2.         CPEG YETE MALI
CPEG YETE MALI est une institution de microfinance qui se concentre sur l’autonomisation économique des femmes et des jeunes en milieu rural et urbain. Elle propose des produits financiers innovants, tels que des prêts solidaires et des épargnes communautaires, pour soutenir les initiatives entrepreneuriales. CPEG YETE MALI est également reconnue pour son implication dans des projets sociaux, notamment l’éducation financière et la promotion de l’égalité des genres.
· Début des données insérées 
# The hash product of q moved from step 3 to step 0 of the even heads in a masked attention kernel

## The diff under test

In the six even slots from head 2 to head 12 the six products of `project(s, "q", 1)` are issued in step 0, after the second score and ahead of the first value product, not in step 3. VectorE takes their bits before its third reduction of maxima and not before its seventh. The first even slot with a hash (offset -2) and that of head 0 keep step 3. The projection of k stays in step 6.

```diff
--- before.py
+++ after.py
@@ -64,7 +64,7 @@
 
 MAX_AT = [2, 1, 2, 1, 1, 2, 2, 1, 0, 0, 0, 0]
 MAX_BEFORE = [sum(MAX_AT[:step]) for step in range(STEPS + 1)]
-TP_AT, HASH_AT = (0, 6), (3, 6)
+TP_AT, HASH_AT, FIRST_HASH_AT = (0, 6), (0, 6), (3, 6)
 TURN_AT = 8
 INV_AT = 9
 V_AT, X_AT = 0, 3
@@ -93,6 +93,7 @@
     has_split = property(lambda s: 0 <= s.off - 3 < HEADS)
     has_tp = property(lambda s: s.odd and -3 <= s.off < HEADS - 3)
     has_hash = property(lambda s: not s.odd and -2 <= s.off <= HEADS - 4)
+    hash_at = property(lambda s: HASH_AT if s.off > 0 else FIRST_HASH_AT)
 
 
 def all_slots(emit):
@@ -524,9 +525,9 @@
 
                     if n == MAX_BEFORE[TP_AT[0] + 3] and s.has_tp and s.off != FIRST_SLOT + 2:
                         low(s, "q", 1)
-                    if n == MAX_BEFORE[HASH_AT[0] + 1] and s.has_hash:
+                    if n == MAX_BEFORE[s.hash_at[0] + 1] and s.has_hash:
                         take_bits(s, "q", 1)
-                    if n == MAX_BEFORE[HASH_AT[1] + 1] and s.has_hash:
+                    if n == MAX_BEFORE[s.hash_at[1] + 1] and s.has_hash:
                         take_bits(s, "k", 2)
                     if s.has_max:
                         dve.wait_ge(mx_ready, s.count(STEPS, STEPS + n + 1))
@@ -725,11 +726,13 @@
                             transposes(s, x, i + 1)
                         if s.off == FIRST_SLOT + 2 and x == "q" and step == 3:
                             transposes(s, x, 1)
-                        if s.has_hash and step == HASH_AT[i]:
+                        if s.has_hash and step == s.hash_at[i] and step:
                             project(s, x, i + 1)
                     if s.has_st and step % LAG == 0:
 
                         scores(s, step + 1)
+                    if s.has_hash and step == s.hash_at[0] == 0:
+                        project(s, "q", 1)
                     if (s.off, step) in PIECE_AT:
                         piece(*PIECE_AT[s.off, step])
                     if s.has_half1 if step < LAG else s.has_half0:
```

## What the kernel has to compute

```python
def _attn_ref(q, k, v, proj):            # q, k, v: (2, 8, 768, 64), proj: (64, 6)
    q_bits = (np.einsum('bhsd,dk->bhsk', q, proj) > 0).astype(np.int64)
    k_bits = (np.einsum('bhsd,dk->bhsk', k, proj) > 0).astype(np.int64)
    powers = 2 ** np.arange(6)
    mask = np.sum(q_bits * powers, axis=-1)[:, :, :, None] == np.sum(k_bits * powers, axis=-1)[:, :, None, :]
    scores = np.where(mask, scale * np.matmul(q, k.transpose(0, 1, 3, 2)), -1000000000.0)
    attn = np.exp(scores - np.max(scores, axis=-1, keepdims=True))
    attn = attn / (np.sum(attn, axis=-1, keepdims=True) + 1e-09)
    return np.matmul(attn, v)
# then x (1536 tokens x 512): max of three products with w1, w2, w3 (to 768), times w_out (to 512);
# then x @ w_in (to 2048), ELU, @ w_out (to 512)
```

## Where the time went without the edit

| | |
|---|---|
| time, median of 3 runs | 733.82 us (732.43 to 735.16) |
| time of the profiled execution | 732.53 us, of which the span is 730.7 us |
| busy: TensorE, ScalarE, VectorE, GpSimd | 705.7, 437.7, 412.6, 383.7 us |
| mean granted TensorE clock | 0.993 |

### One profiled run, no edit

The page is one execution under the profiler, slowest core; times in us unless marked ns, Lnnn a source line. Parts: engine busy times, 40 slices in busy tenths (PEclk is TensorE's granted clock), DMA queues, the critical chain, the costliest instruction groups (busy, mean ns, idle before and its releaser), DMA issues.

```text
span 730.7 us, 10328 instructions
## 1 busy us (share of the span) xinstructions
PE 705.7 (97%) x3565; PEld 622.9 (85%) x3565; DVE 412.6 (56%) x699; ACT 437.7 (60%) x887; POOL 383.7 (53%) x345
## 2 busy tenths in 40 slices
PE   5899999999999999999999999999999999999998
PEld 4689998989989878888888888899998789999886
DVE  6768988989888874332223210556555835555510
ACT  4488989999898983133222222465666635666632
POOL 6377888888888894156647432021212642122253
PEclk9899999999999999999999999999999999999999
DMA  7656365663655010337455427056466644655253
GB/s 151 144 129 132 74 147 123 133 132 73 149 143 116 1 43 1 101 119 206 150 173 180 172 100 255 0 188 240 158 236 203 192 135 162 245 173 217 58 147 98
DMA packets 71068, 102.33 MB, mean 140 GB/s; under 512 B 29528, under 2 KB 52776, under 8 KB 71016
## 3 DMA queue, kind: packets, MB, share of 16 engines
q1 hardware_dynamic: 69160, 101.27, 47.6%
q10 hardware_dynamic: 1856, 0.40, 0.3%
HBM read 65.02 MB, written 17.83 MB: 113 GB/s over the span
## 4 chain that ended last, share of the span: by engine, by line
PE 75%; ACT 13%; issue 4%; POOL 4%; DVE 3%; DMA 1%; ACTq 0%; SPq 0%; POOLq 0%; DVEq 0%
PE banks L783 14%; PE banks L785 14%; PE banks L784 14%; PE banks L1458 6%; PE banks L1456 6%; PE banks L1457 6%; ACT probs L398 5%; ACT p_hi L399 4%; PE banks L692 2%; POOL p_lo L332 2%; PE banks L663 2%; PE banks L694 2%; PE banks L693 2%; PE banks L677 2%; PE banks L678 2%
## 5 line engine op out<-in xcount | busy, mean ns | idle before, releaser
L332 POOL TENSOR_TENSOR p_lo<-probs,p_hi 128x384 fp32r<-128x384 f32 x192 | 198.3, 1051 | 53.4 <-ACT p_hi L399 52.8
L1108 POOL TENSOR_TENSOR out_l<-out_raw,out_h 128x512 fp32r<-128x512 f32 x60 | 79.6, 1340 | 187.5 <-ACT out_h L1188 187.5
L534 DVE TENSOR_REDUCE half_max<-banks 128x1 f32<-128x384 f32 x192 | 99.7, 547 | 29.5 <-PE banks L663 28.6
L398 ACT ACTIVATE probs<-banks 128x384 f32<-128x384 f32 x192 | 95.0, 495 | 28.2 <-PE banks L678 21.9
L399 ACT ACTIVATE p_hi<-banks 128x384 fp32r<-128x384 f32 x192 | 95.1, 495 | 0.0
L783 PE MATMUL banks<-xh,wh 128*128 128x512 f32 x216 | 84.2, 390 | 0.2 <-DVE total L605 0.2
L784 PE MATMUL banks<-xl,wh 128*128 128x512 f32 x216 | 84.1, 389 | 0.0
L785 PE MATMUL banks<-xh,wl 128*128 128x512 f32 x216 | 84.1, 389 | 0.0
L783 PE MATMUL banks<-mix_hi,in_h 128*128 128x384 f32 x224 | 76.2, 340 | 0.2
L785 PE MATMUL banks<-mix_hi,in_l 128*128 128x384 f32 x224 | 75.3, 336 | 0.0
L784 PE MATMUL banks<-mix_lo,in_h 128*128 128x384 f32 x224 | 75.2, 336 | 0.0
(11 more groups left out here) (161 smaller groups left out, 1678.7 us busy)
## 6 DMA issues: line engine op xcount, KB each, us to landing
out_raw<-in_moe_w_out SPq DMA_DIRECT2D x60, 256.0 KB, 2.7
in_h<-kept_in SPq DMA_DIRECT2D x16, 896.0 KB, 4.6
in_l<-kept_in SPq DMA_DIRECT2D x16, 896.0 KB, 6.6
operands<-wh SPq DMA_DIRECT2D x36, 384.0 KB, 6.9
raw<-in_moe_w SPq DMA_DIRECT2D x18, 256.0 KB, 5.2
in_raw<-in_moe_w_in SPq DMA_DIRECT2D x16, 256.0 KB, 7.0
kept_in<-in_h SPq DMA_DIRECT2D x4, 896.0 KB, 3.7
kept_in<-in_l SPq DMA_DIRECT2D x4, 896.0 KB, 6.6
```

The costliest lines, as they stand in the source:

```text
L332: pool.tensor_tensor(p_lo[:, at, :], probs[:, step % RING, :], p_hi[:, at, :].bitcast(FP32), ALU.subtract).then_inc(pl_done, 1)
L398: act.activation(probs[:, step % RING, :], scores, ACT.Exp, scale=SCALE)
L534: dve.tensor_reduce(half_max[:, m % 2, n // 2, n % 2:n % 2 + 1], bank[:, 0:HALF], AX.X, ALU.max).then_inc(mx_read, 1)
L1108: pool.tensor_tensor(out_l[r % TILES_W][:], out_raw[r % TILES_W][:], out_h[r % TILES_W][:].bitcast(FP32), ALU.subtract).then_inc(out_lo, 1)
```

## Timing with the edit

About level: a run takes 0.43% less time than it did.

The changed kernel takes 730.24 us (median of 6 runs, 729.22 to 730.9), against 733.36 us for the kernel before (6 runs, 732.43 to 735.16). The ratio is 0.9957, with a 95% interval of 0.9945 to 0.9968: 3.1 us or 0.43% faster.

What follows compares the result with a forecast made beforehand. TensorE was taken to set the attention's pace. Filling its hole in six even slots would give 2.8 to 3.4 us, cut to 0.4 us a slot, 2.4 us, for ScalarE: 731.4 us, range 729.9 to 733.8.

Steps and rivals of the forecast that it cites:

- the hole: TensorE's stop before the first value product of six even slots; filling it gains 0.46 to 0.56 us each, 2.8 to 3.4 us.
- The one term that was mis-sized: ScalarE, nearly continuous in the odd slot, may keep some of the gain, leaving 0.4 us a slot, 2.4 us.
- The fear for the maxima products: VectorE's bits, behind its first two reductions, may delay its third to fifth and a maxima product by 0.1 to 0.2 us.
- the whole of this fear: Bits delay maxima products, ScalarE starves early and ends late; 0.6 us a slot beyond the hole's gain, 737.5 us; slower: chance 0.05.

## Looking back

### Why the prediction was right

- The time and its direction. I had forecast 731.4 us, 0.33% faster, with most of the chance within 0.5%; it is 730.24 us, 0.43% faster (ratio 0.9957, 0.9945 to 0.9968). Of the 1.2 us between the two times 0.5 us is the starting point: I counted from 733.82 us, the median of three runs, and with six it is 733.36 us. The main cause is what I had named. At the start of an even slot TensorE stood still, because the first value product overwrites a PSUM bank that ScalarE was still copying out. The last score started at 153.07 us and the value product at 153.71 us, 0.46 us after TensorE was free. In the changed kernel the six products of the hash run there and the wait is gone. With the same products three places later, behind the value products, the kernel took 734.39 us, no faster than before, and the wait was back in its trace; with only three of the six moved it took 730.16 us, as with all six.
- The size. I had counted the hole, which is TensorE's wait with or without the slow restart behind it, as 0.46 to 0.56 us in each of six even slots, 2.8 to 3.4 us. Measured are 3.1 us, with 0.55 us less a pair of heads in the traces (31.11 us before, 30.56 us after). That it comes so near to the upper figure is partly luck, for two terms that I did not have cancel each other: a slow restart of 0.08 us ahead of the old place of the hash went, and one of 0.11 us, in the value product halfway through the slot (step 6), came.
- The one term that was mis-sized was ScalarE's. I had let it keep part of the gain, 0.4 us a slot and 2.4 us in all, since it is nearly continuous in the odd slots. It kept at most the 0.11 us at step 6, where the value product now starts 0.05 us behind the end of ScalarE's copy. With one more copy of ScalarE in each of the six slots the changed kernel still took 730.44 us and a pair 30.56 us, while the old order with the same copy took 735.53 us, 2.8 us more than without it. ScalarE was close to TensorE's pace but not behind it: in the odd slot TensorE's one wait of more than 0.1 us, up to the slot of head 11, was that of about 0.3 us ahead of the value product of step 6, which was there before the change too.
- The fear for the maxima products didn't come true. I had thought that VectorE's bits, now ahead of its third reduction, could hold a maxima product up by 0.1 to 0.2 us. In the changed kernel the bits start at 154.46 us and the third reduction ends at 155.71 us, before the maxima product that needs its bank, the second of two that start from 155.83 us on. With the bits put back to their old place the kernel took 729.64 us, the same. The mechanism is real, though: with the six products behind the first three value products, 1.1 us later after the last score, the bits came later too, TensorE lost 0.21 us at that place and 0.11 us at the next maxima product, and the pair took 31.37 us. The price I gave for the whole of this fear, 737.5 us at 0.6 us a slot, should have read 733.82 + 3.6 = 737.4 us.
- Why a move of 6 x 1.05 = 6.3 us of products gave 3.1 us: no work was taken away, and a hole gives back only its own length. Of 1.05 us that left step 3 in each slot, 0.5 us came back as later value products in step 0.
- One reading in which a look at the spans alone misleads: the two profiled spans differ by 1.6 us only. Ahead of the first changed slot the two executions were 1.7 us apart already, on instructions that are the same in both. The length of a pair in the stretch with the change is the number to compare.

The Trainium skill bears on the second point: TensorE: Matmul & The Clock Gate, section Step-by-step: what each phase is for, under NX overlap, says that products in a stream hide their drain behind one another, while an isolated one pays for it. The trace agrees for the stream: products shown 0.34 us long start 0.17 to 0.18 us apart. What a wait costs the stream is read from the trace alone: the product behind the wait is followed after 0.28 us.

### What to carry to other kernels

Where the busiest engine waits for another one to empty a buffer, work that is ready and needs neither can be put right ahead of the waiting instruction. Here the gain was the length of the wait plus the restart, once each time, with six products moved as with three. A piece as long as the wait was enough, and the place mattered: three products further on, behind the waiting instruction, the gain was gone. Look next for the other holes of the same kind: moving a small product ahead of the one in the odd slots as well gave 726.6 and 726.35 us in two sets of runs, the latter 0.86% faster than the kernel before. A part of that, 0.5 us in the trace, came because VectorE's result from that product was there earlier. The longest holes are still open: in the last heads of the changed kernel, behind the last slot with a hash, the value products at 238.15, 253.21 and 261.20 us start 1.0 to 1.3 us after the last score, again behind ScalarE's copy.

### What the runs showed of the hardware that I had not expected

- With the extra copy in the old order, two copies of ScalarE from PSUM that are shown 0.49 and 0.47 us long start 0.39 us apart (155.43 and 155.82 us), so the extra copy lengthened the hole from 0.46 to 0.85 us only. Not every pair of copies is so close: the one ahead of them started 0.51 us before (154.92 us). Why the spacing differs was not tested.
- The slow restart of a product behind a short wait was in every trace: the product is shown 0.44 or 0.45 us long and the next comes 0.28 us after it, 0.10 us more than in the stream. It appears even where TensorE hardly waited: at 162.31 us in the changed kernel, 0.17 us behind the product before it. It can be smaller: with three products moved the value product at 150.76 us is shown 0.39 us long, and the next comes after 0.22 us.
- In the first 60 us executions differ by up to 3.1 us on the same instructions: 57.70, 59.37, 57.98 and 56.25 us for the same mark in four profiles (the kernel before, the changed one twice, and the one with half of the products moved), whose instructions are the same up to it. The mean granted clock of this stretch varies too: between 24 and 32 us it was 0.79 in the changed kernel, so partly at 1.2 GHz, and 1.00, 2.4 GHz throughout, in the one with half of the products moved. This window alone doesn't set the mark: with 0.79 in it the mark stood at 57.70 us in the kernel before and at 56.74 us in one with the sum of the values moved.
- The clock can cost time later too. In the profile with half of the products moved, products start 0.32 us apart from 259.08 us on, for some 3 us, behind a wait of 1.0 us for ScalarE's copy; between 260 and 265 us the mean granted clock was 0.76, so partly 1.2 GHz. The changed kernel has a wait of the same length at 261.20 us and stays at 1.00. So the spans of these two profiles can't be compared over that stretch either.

3.         AMIFA (Atlantique Microfinance)
AMIFA est une institution de microfinance qui se démarque par son engagement en faveur des populations vulnérables, notamment les artisans et les petits commerçants. Elle propose des services financiers accessibles, tels que des microcrédits à des taux préférentiels et des solutions d’épargne sécurisées. L’AMIF est également active dans des initiatives de développement communautaire, notamment la lutte contre la pauvreté et la promotion de l’éducation financière.
4.         AKIBA
AKIBA est une institution de microfinance axée sur l’inclusion financière des populations défavorisées, en particulier dans les zones rurales. Elle offre des produits financiers adaptés, tels que des prêts agricoles et des crédits pour les petites entreprises, afin de stimuler la croissance économique locale. AKIBA est également impliquée dans des projets de développement durable, notamment la promotion de pratiques agricoles respectueuses des normes environnementales.
5.         CREDIT CASH
Crédit CASH est une institution de microfinance innovante qui se concentre sur la digitalisation des services financiers pour toucher un public plus large. Elle propose des solutions de crédit rapide et des services de transfert d’argent accessibles via des plateformes mobiles. Crédit CASH est reconnue pour son engagement en faveur de l’inclusion financière des jeunes et des travailleurs informels, ainsi que pour son soutien aux initiatives entrepreneuriales dans les secteurs émergents.